The line that contains "r_inputs: int32 [512, 50]" and all lines following it to the end of the data below: set these down exactly, and nothing besides.

#####

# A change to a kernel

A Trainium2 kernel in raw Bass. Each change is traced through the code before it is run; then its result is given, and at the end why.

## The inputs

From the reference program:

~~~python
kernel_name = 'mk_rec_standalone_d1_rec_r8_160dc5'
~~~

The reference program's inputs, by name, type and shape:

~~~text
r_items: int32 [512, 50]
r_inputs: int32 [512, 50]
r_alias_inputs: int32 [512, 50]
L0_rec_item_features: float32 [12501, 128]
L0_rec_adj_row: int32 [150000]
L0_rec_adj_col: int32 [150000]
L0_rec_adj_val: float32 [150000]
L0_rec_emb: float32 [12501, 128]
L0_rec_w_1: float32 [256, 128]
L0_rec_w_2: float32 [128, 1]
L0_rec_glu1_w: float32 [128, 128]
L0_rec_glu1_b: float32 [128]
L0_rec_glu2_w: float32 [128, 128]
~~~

#####

Result
r_inputs: int32 [512, 50]
r_alias_inputs: int32 [512, 50]
L0_rec_item_features: float32 [12501, 128]
L0_rec_adj_row: int32 [150000]
L0_rec_adj_col: int32 [150000]
L0_rec_adj_val: float32 [150000]
L0_rec_emb: float32 [12501, 128]
L0_rec_w_1: float32 [256, 128]
L0_rec_w_2: float32 [128, 1]
L0_rec_glu1_w: float32 [128, 128]
L0_rec_glu1_b: float32 [128]
L0_rec_glu2_w: float32 [128, 128]
~~~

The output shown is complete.